Abschied von Zuhause

Musikempfehlung zu diesem Artikel: Utery tretiho zari

Gute Wünsche der Familie!

Der Abschied von Zuhause ist aufregend: Freunde und Familie lassen es sich nicht nehmen, in den Tagen vor unserer Abreise noch einmal vorbeizukommen, um uns eine gute Fahrt zu wünschen. Sehr lieb ist das, und wir wären sicherlich enttäuscht, wenn niemand an uns denken würde, aber emotional nimmt uns das ganze Lebewohlsagen dieses Mal ziemlich mit. Die Eltern weinen, wir ebenfalls, und sogar bei den Freunden fließen Tränen. Ich bin nervlich ziemlich angeschlagen. Trotzdem müssen wir maximal konzentriert sein, denn da sind noch so viele Dinge, die erledigt werden müssen. Wir schreiben Pack- und To-Do-Listen, streichen durch und fügen Neues hinzu. Immer wieder fällt uns noch etwas ein, das wir mitnehmen oder besorgen müssen.
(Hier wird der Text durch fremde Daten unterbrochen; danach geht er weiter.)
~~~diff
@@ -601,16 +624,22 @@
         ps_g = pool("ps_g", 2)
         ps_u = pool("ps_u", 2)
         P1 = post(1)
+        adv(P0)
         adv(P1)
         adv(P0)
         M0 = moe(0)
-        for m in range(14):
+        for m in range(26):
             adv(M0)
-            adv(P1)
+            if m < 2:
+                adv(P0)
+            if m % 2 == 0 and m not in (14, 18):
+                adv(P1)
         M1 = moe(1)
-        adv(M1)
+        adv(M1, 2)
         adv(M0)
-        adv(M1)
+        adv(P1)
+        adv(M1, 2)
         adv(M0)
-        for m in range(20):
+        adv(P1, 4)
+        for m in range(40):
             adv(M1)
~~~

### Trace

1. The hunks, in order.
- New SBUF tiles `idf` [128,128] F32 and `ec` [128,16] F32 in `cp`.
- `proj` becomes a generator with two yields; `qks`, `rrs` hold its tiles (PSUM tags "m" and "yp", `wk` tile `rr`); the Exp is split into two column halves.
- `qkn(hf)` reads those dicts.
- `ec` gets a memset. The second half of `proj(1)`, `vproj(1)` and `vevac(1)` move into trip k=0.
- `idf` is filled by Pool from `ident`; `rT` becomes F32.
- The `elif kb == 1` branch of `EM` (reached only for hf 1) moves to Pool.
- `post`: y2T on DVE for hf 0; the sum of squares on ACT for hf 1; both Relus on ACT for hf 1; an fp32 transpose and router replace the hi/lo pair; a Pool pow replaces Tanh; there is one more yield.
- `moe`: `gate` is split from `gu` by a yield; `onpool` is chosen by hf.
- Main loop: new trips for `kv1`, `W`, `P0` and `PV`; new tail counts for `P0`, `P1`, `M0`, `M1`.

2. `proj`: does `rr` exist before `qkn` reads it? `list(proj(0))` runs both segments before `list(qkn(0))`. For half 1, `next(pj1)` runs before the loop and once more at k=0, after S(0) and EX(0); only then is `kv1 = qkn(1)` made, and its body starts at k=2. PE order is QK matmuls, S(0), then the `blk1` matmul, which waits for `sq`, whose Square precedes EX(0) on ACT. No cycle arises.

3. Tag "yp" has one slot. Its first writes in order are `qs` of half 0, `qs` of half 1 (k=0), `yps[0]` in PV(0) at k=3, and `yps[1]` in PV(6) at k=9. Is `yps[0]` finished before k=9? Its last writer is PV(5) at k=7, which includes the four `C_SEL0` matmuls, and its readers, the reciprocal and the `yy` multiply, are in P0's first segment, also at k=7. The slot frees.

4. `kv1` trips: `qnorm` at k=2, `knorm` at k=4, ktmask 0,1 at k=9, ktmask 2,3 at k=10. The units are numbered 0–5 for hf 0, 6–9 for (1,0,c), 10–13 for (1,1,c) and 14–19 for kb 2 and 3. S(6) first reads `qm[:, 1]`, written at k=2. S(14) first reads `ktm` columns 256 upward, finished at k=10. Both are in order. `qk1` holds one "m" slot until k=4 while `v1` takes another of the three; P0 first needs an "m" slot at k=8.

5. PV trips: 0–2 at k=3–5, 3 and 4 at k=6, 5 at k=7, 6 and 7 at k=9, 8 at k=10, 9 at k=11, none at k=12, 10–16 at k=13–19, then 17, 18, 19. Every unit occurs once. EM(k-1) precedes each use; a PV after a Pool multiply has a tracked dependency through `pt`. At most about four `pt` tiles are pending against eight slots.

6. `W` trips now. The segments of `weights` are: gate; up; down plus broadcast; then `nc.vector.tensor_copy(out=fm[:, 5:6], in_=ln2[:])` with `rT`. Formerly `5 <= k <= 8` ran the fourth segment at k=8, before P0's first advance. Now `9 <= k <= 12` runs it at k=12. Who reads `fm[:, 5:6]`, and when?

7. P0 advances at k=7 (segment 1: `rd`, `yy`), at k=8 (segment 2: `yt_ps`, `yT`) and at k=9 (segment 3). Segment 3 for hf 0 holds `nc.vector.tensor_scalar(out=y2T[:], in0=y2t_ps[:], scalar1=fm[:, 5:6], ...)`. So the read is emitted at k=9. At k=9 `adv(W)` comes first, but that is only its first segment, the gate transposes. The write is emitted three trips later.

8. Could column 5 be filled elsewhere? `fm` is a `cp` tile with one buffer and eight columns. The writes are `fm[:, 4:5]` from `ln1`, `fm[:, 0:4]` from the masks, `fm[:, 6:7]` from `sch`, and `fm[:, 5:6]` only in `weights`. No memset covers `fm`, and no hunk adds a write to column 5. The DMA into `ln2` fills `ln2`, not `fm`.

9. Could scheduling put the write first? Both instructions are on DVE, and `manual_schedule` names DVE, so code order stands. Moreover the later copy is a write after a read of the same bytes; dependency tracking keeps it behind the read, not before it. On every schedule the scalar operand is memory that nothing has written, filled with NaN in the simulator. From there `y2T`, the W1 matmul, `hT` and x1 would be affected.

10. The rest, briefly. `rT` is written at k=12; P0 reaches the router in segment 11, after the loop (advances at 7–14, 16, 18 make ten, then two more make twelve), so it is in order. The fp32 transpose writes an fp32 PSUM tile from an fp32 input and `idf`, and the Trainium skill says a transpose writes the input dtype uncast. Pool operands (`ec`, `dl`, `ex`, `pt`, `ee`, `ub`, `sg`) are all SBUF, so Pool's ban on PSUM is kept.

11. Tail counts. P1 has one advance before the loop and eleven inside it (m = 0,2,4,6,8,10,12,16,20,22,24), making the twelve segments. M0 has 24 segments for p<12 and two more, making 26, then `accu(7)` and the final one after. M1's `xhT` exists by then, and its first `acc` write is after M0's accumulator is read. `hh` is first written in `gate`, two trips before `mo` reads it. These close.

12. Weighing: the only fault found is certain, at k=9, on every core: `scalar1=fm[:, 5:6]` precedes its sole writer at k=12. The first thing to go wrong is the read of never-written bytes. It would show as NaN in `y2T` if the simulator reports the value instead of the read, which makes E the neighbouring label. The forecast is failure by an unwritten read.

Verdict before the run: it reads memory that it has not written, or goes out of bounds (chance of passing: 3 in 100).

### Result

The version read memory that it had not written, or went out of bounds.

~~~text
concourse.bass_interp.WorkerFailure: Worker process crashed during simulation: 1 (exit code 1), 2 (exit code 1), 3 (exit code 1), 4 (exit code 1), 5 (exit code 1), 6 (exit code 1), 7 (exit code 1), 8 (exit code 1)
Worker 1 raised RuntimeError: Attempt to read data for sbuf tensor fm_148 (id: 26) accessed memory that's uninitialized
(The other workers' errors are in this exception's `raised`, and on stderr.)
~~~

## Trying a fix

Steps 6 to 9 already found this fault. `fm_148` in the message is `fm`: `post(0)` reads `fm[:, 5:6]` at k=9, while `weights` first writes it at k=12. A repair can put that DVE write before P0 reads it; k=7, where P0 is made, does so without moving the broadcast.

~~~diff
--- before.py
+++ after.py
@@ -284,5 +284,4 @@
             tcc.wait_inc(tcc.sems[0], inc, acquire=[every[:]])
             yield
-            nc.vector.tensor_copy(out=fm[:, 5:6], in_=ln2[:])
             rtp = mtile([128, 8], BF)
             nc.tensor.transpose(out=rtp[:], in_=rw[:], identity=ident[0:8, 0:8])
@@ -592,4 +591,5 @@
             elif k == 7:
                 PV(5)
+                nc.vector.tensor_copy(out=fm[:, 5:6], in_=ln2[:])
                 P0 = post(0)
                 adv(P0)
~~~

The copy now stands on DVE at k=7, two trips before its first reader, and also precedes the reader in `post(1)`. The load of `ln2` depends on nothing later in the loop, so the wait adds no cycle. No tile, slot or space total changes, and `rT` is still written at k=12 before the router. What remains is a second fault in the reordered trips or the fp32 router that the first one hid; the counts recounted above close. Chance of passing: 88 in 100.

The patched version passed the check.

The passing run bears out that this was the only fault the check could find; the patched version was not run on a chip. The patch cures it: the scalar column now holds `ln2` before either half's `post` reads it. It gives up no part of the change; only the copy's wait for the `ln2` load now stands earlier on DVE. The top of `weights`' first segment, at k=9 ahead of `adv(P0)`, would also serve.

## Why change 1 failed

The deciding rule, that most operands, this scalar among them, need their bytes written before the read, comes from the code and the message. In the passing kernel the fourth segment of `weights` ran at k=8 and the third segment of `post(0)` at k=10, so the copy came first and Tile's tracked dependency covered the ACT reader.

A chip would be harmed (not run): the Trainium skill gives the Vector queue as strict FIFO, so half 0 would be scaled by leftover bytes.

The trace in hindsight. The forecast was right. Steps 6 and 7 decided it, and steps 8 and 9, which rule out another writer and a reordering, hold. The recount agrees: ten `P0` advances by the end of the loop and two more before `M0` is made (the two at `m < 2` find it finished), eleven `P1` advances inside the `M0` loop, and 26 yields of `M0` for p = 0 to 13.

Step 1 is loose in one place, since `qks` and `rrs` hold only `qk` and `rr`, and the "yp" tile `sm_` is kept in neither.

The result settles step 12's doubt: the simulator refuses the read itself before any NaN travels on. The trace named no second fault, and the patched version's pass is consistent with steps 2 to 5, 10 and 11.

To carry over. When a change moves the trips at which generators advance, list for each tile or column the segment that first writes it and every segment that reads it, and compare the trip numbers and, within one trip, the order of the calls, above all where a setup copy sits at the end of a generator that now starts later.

Unsere Mitbewohner beschweren sich über mangelnde Aufmerksamkeit und unseren Egoismus. Oh je, Stress pur! Kein Wunder, dass wir es daher auch nicht schaffen, unseren geplanten Abfahrtstermin am 1. September einzuhalten. Wir legen Nachtschichten ein und packen unseren Lastwagen bis obenhin mit (scheinbar) wichtigen Dingen voll. „Schluss jetzt!“, sage ich. „Was es bisher nicht in den LKW geschafft hat, muss nun einfach zu Hause bleiben.“

Kurz vor unserer Abreise. Foto: Matthias Feicht -> Danke

Zwei Tage später kommen wir endlich weiter. Am Dienstag, den 3. September (unserem dritten Hochzeitstag), starten wir den Motor und fahren los. Frau Scherer rumpelt vom Hof, eine große schwarze Rauchwolke hinter sich lassend. Haus und Hof, das kleine Wäldchen und die Felder werden im Seitenspiegel immer kleiner.
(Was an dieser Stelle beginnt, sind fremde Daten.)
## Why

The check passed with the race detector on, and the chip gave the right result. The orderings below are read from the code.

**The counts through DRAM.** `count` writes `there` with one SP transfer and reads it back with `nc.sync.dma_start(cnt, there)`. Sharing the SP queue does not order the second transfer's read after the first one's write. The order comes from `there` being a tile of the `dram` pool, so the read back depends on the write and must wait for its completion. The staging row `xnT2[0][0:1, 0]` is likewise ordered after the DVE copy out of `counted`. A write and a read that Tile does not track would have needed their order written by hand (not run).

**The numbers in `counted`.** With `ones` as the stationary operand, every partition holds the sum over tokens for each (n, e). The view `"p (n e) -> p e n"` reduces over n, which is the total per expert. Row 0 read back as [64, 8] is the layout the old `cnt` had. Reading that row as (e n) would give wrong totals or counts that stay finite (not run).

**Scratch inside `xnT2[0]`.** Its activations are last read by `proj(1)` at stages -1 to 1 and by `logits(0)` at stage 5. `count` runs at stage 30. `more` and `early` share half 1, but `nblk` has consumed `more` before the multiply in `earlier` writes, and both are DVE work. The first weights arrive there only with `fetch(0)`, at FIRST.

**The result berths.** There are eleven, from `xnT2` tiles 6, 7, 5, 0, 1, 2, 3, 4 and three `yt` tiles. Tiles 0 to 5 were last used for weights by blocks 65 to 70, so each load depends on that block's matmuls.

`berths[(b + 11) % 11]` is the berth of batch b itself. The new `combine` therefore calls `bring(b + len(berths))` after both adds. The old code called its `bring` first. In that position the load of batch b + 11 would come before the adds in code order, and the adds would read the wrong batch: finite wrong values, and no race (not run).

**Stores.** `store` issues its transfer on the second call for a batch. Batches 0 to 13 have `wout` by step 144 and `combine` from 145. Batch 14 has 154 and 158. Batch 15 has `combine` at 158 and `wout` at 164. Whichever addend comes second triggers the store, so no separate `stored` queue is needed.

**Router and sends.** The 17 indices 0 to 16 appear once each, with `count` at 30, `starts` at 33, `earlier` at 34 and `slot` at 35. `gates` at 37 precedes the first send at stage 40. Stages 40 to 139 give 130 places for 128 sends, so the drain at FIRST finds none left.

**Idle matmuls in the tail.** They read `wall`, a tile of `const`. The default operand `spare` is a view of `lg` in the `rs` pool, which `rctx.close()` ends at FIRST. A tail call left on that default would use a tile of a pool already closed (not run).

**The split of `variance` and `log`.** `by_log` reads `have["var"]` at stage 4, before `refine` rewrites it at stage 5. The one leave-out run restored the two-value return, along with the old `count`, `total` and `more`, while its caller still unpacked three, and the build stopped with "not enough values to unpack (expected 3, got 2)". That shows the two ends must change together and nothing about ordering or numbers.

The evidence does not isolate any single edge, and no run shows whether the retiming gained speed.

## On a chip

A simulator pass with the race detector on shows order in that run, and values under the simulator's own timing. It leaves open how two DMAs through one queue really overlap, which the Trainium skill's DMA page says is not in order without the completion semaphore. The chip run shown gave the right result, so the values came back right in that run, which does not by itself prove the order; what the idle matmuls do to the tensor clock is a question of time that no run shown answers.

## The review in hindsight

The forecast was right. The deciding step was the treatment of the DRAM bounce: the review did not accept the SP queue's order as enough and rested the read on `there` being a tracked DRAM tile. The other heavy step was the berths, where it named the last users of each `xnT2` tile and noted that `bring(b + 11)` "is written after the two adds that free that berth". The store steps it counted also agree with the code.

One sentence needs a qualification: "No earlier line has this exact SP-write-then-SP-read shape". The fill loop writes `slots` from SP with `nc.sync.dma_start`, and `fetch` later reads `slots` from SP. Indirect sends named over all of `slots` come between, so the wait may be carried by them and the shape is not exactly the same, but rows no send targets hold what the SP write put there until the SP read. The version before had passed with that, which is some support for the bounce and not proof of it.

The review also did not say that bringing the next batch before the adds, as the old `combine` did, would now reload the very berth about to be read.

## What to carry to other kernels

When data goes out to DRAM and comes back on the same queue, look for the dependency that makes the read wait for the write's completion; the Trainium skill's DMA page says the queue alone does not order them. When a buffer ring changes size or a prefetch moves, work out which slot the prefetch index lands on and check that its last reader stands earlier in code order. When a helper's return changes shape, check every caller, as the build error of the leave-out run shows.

Tschüss, liebe Mitbewohner! Tschüss, Kater Fizz! Tschüss, Hahn Giovanni und gute, brave Hühnerschar: Amy Straciatella, Mary, Ida und Padu. Tschüss, Hof! Passt alle gut auf Euch auf. Ich weine und lache gleichzeitig, als wir auf die Landstraße einbiegen. Jetzt beginnt das Abenteuer!

Kaum auf der Autobahn erhalten wir eine Nachricht von unserem Bekannten Pavel.

Er schickt uns einen Link zu einem Lied von Karel Gott. Utery tretiho zari!, singt der damals noch blutjunge Sänger erst schmalzig, um dann plötzlich loszurocken. Unser tschechischer Freund liefert die Übersetzung gleich mit. Das Lied heißt tatsächlich: „Dienstag, der dritte September“. Und der Song ist auch noch von 1964, dem Baujahr von Frau Scherer. Wenn das mal nicht schon wieder ein unglaublicher Zufall ist? Nun kann wirklich nichts schiefgehen, da wir nun sozusagen sogar mit Gott(e)s Segen unterwegs sind. Die Sterne stehen offenbar günstig. Auch wenn ich tatsächlich längere Zeit darüber nachgrüble, warum eine Reise nach Westafrika ausgerechnet mit dem tschechischen Schnulzensänger Karel Gott beginnen muss? Fela Kuti hätte ich persönlich passender gefunden. Aber Gott(e)s Wege sind bekanntlich unergründlich.